-- EXERCISE PROMPT --
With the line containing "Source lines behind" as the first line and the last line of the records as the final one, reproduce that range exactly.

[Start of section]

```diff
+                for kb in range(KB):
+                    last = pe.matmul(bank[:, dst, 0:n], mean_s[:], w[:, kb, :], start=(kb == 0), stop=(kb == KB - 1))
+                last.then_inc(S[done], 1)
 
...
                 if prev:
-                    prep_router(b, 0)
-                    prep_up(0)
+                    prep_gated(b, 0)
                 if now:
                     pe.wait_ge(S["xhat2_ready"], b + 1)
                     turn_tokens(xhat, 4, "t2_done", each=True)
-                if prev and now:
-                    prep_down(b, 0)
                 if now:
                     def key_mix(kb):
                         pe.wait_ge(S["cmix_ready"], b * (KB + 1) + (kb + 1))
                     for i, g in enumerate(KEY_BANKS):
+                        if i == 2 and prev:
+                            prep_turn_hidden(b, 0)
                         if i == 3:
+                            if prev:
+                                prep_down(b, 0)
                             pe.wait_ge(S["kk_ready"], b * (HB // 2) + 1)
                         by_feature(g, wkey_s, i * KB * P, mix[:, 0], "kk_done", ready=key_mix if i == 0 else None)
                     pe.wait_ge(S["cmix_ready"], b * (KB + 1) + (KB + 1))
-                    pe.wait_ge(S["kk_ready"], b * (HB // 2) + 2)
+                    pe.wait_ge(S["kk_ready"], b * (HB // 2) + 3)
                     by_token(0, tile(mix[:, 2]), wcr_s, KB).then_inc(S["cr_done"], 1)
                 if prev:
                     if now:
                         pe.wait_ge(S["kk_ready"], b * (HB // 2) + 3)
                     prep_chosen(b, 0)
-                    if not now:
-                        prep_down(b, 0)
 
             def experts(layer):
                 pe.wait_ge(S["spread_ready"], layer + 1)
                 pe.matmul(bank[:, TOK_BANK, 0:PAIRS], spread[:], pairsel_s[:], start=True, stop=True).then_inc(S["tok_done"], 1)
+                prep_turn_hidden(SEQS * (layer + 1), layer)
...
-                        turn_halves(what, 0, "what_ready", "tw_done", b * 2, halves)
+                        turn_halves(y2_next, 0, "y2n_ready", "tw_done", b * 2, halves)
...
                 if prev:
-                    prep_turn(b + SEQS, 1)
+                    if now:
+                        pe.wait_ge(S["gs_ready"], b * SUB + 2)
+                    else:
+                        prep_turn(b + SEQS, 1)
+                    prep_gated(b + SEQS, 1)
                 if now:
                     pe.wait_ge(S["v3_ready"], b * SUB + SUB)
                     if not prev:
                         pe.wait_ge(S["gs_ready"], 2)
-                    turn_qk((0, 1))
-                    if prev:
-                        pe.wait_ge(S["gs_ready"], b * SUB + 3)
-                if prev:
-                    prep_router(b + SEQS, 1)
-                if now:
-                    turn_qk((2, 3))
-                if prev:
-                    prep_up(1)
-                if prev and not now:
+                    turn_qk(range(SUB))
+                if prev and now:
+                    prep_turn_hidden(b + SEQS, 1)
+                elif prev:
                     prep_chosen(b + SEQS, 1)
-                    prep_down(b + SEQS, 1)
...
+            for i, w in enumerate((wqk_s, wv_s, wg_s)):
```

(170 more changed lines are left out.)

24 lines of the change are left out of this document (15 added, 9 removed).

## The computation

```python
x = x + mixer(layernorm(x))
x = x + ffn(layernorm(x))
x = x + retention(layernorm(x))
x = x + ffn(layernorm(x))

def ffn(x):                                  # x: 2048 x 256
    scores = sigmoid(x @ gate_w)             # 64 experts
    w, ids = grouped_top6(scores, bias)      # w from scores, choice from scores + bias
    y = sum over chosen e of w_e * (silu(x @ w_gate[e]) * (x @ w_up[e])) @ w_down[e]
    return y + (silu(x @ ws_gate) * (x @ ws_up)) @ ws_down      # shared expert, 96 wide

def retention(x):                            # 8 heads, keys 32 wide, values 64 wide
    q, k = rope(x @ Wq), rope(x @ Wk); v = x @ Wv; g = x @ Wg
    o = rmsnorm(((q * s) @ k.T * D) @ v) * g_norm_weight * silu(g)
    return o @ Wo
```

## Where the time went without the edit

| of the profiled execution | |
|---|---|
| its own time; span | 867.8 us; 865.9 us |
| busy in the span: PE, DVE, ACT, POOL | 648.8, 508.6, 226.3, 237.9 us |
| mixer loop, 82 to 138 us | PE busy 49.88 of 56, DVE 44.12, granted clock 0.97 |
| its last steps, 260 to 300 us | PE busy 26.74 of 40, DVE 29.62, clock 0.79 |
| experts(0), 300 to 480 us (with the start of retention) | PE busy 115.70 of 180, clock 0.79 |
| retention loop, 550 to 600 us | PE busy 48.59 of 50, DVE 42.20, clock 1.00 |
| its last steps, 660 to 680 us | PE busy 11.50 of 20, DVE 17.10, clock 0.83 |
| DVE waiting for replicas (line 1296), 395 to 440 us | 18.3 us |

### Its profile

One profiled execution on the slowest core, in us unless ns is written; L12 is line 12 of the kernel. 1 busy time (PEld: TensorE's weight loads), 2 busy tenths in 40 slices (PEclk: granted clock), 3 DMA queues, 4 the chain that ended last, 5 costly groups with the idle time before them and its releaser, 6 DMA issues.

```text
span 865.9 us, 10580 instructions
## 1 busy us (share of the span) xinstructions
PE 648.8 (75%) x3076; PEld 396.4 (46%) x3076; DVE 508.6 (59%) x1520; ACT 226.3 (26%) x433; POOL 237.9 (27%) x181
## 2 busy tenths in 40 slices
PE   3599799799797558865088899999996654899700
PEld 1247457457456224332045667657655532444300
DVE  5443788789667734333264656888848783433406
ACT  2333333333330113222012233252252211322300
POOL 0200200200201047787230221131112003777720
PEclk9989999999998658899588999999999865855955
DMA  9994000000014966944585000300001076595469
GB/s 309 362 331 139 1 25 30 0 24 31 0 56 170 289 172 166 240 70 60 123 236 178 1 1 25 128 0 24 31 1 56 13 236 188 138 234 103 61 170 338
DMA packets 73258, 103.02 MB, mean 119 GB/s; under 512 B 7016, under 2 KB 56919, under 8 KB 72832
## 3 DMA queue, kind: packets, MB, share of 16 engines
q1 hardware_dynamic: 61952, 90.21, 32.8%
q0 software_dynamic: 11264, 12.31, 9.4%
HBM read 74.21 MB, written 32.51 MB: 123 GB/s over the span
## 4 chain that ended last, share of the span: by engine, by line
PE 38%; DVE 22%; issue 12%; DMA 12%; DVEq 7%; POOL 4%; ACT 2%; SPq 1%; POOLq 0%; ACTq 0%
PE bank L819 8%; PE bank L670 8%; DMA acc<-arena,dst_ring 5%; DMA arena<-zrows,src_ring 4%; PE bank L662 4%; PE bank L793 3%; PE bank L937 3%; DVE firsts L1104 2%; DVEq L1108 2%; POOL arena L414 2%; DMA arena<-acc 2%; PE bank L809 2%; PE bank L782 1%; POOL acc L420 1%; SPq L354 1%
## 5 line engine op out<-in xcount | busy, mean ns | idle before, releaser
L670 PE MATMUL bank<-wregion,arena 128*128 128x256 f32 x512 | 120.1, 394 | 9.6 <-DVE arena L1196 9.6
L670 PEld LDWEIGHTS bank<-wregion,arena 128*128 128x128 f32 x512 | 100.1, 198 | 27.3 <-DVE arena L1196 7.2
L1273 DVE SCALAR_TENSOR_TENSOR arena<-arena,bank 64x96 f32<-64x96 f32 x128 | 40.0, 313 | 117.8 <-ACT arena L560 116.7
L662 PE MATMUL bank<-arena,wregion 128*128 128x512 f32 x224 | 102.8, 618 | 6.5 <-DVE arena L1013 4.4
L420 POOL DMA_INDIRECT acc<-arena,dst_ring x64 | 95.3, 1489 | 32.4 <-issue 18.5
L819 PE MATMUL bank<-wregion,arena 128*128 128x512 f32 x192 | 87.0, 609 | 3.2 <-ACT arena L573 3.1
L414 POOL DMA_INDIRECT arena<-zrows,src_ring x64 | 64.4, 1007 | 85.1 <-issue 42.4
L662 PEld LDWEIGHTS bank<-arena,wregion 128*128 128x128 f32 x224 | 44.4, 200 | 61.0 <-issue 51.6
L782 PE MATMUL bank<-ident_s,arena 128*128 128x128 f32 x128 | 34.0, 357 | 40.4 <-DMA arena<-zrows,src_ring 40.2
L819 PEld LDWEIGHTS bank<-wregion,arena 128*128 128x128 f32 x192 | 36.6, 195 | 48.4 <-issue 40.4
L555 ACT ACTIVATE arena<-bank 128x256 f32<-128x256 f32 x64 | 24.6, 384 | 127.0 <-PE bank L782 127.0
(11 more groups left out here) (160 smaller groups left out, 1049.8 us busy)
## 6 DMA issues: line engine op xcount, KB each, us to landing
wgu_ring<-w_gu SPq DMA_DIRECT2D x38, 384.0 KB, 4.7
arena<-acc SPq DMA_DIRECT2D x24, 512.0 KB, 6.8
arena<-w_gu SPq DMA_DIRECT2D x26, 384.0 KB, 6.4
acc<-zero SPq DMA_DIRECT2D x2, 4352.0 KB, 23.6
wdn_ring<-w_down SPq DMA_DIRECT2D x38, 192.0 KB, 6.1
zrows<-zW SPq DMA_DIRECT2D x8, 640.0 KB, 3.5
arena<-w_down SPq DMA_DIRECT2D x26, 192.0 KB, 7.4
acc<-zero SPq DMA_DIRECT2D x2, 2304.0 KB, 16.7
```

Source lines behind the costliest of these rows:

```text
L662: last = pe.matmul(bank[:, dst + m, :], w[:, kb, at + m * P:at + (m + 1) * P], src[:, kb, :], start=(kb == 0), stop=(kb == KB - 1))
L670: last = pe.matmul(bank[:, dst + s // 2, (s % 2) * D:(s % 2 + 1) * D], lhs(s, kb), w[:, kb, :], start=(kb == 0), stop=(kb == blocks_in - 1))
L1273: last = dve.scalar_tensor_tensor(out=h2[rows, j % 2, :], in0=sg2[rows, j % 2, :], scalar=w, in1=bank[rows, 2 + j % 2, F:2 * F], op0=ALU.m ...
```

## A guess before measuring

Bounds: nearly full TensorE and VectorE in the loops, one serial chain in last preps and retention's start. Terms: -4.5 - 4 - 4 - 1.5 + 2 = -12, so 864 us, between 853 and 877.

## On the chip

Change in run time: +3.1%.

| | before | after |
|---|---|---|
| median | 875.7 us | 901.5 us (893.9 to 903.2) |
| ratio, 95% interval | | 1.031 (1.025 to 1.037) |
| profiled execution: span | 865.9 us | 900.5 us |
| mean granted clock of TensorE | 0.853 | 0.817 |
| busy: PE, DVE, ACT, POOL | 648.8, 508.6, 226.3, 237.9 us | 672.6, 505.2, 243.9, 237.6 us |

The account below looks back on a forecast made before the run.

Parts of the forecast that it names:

[End of section]

-- TASK RESULT --
Source lines behind the costliest of these rows:

```text
L662: last = pe.matmul(bank[:, dst + m, :], w[:, kb, at + m * P:at + (m + 1) * P], src[:, kb, :], start=(kb == 0), stop=(kb == KB - 1))
L670: last = pe.matmul(bank[:, dst + s // 2, (s % 2) * D:(s % 2 + 1) * D], lhs(s, kb), w[:, kb, :], start=(kb == 0), stop=(kb == blocks_in - 1))
L1273: last = dve.scalar_tensor_tensor(out=h2[rows, j % 2, :], in0=sg2[rows, j % 2, :], scalar=w, in1=bank[rows, 2 + j % 2, F:2 * F], op0=ALU.m ...
```

## A guess before measuring

Bounds: nearly full TensorE and VectorE in the loops, one serial chain in last preps and retention's start. Terms: -4.5 - 4 - 4 - 1.5 + 2 = -12, so 864 us, between 853 and 877.

## On the chip

Change in run time: +3.1%.

| | before | after |
|---|---|---|
| median | 875.7 us | 901.5 us (893.9 to 903.2) |
| ratio, 95% interval | | 1.031 (1.025 to 1.037) |
| profiled execution: span | 865.9 us | 900.5 us |
| mean granted clock of TensorE | 0.853 | 0.817 |
| busy: PE, DVE, ACT, POOL | 648.8, 508.6, 226.3, 237.9 us | 672.6, 505.2, 243.9, 237.6 us |

The account below looks back on a forecast made before the run.

Parts of the forecast that it names:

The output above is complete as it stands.